> [Assignment]:
The number of lines below holding the string "gives" is the only answer wanted.

[Records contained in a dataset]
════════════════════
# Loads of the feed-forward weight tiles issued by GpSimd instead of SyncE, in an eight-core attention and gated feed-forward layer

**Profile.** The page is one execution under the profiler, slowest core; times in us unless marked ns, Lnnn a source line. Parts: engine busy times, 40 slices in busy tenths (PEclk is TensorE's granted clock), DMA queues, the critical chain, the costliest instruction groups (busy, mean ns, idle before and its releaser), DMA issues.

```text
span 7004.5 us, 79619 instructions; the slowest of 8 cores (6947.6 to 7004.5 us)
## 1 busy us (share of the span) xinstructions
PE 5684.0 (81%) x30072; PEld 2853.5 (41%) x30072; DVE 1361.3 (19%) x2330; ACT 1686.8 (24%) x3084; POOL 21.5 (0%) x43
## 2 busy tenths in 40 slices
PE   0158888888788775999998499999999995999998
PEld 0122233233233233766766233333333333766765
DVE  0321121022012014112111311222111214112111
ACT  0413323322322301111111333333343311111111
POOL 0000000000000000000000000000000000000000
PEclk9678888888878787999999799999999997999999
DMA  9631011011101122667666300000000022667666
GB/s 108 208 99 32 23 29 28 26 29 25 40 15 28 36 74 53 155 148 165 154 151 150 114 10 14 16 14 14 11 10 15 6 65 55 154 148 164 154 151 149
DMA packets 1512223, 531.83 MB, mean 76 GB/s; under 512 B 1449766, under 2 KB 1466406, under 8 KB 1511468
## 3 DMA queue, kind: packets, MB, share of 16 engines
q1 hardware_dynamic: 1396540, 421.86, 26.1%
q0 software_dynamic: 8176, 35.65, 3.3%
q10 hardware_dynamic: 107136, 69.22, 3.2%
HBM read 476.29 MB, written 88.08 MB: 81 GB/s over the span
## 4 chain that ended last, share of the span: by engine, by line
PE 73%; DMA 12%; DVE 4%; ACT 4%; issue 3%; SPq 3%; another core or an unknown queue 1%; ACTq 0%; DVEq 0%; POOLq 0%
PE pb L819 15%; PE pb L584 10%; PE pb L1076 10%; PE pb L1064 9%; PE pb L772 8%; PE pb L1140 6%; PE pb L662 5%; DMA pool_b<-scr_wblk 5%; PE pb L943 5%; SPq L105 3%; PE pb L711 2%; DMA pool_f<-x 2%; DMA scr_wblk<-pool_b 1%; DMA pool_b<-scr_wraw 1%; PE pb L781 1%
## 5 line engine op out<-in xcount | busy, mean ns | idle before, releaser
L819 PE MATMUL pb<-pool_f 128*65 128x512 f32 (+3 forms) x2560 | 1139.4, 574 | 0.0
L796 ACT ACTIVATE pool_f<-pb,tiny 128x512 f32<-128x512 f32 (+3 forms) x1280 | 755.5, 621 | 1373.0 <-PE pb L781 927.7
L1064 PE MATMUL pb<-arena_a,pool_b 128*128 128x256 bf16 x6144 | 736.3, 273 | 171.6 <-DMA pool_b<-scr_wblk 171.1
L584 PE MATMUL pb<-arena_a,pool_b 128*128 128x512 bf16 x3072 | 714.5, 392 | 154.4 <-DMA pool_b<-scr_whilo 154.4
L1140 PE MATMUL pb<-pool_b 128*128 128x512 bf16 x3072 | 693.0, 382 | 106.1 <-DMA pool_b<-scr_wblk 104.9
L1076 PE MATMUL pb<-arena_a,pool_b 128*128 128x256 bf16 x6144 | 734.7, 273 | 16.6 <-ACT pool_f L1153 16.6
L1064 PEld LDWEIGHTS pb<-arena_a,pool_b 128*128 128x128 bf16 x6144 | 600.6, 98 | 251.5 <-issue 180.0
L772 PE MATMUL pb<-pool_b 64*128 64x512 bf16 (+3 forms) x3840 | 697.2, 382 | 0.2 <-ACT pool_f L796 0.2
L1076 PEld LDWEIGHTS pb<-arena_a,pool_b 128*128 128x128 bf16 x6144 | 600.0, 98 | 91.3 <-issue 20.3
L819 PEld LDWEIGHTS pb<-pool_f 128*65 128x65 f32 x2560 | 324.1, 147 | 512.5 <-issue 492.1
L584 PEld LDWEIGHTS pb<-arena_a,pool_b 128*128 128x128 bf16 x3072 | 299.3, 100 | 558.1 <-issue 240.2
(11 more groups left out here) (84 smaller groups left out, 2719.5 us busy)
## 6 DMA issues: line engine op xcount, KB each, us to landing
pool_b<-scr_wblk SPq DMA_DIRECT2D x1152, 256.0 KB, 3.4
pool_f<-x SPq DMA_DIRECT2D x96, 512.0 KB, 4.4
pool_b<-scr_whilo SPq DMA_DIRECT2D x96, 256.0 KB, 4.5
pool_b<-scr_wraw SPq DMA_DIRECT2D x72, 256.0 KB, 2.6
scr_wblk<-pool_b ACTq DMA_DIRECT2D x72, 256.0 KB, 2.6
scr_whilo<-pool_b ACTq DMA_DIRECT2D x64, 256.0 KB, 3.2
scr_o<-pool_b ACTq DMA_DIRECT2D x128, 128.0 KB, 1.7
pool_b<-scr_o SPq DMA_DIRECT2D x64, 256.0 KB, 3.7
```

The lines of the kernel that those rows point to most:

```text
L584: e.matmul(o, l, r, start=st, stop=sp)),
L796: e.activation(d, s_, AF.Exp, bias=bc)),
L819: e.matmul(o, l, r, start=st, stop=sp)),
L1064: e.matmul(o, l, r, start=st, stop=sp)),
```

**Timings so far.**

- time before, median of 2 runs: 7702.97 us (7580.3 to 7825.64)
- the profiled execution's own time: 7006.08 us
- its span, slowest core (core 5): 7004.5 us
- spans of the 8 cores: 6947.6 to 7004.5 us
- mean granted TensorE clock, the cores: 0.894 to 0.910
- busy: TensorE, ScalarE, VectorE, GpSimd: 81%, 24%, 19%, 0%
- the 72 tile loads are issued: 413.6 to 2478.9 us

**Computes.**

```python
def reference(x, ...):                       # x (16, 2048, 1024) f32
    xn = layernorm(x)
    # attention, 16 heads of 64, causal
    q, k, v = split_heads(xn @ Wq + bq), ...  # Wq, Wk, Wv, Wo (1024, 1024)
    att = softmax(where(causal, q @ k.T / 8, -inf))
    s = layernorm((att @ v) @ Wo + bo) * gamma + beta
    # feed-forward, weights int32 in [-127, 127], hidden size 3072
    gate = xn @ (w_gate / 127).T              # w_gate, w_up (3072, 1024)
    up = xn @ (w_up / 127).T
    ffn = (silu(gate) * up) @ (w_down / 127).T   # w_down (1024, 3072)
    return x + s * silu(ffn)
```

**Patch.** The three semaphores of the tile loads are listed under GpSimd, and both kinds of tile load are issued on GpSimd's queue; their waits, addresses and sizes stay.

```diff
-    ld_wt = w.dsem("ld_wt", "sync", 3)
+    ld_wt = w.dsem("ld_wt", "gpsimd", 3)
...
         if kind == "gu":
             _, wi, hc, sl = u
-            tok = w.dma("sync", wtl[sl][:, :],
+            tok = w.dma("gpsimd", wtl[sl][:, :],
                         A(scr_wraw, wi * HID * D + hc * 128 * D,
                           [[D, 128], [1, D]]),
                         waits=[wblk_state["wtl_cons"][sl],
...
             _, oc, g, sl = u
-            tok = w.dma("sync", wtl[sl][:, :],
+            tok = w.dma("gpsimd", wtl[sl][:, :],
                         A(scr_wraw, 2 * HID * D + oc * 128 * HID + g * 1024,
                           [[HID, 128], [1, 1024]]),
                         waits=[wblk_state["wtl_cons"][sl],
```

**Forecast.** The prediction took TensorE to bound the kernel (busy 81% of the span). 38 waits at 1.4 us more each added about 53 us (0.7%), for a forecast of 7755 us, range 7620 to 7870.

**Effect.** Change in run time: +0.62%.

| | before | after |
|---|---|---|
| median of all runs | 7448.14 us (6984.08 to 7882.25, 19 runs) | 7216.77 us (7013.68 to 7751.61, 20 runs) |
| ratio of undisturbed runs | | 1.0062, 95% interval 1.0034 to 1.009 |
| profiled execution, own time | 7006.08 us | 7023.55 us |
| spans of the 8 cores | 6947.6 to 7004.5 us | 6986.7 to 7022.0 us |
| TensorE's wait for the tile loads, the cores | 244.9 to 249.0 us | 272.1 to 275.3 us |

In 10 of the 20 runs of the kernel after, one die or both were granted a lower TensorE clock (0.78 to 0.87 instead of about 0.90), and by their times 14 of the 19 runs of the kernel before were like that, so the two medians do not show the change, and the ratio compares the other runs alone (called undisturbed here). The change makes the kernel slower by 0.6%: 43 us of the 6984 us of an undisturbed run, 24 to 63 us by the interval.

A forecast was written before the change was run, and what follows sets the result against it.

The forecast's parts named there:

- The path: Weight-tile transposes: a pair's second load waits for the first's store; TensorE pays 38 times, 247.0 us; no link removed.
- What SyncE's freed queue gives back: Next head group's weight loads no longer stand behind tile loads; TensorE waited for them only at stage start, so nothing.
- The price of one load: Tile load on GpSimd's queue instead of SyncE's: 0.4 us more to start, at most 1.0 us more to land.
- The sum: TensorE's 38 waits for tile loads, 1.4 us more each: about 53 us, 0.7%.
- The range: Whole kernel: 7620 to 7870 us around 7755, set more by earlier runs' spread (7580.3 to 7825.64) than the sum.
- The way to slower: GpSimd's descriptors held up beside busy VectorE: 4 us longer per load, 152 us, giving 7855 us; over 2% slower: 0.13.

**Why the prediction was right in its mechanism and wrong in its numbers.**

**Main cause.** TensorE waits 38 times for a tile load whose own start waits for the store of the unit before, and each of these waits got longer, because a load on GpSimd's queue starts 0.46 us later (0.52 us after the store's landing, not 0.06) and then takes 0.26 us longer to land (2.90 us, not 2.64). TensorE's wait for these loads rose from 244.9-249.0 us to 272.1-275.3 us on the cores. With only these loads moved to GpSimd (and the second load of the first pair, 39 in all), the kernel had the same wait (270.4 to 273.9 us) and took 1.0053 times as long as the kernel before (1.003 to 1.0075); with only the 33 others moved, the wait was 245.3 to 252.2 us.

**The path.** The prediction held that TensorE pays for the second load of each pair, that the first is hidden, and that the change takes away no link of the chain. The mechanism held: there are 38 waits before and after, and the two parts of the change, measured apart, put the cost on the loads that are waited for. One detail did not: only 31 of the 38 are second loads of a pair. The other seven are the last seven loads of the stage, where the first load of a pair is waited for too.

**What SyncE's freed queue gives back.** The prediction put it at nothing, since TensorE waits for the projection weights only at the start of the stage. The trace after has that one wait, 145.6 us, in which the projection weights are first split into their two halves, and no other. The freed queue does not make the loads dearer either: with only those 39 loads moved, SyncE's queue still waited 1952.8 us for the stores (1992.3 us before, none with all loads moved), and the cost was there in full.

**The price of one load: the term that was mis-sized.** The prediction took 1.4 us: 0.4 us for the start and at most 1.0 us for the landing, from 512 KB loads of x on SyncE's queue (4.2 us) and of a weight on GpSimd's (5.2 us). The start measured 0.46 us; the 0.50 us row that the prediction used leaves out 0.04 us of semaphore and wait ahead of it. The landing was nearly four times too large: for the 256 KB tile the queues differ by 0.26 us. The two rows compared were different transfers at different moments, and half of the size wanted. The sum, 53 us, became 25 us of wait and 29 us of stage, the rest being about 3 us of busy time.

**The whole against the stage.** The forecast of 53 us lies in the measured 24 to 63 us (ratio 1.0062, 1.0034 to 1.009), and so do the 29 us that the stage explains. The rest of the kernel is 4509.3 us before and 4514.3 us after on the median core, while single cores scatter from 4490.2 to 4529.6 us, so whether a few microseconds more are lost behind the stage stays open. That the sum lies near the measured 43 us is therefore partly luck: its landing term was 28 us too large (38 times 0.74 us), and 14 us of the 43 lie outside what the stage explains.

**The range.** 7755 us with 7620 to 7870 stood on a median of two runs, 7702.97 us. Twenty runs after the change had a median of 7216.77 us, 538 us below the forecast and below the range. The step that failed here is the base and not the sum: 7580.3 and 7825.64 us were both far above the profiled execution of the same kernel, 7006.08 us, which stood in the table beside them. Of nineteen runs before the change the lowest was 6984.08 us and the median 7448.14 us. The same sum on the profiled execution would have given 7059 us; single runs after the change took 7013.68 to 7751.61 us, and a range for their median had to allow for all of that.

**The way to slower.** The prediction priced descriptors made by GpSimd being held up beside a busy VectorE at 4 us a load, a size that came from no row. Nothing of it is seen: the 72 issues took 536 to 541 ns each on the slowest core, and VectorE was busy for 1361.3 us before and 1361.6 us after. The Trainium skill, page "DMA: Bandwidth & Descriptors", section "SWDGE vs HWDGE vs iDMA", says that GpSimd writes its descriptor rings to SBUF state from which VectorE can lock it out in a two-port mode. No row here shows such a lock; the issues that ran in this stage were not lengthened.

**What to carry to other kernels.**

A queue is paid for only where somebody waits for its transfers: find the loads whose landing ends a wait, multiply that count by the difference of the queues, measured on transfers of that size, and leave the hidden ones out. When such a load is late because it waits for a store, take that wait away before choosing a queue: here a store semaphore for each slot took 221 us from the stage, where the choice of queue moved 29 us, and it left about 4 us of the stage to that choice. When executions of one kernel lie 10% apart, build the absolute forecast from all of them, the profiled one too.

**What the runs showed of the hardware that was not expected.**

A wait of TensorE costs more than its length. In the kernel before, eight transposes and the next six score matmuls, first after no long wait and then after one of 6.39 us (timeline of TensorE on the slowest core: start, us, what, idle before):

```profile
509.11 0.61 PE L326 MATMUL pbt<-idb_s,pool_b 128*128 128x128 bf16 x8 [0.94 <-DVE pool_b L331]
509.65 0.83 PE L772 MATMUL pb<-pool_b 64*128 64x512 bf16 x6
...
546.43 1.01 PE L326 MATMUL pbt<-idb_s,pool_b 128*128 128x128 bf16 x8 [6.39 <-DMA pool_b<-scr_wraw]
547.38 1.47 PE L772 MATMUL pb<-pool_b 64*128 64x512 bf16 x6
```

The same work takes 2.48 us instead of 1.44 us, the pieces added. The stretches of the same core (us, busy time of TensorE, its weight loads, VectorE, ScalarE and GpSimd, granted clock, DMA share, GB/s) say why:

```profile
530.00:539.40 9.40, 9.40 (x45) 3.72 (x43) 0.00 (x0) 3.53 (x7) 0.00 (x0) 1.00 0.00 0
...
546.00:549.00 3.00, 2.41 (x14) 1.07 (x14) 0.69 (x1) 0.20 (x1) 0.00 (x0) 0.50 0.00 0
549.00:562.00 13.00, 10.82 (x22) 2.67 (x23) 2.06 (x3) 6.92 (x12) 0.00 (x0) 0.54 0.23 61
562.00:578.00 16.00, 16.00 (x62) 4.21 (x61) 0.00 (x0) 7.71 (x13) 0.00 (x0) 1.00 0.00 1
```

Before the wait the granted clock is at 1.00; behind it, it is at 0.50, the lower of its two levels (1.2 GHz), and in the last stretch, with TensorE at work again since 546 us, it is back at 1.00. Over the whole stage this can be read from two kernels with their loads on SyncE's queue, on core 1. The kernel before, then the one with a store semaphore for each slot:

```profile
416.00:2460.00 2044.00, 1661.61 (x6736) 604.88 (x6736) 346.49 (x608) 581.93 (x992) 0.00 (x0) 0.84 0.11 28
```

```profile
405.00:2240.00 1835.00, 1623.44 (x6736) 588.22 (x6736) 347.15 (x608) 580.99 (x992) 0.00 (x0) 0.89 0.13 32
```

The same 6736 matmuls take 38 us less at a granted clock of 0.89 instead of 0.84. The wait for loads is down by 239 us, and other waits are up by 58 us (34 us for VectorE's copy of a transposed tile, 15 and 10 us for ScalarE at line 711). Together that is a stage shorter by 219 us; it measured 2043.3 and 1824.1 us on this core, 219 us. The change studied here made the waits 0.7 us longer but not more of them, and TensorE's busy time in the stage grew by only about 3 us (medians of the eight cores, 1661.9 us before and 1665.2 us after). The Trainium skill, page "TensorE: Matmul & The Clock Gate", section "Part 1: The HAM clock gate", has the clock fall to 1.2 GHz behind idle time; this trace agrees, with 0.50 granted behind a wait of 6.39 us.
════════════════════
> [Response to the exercise]:
2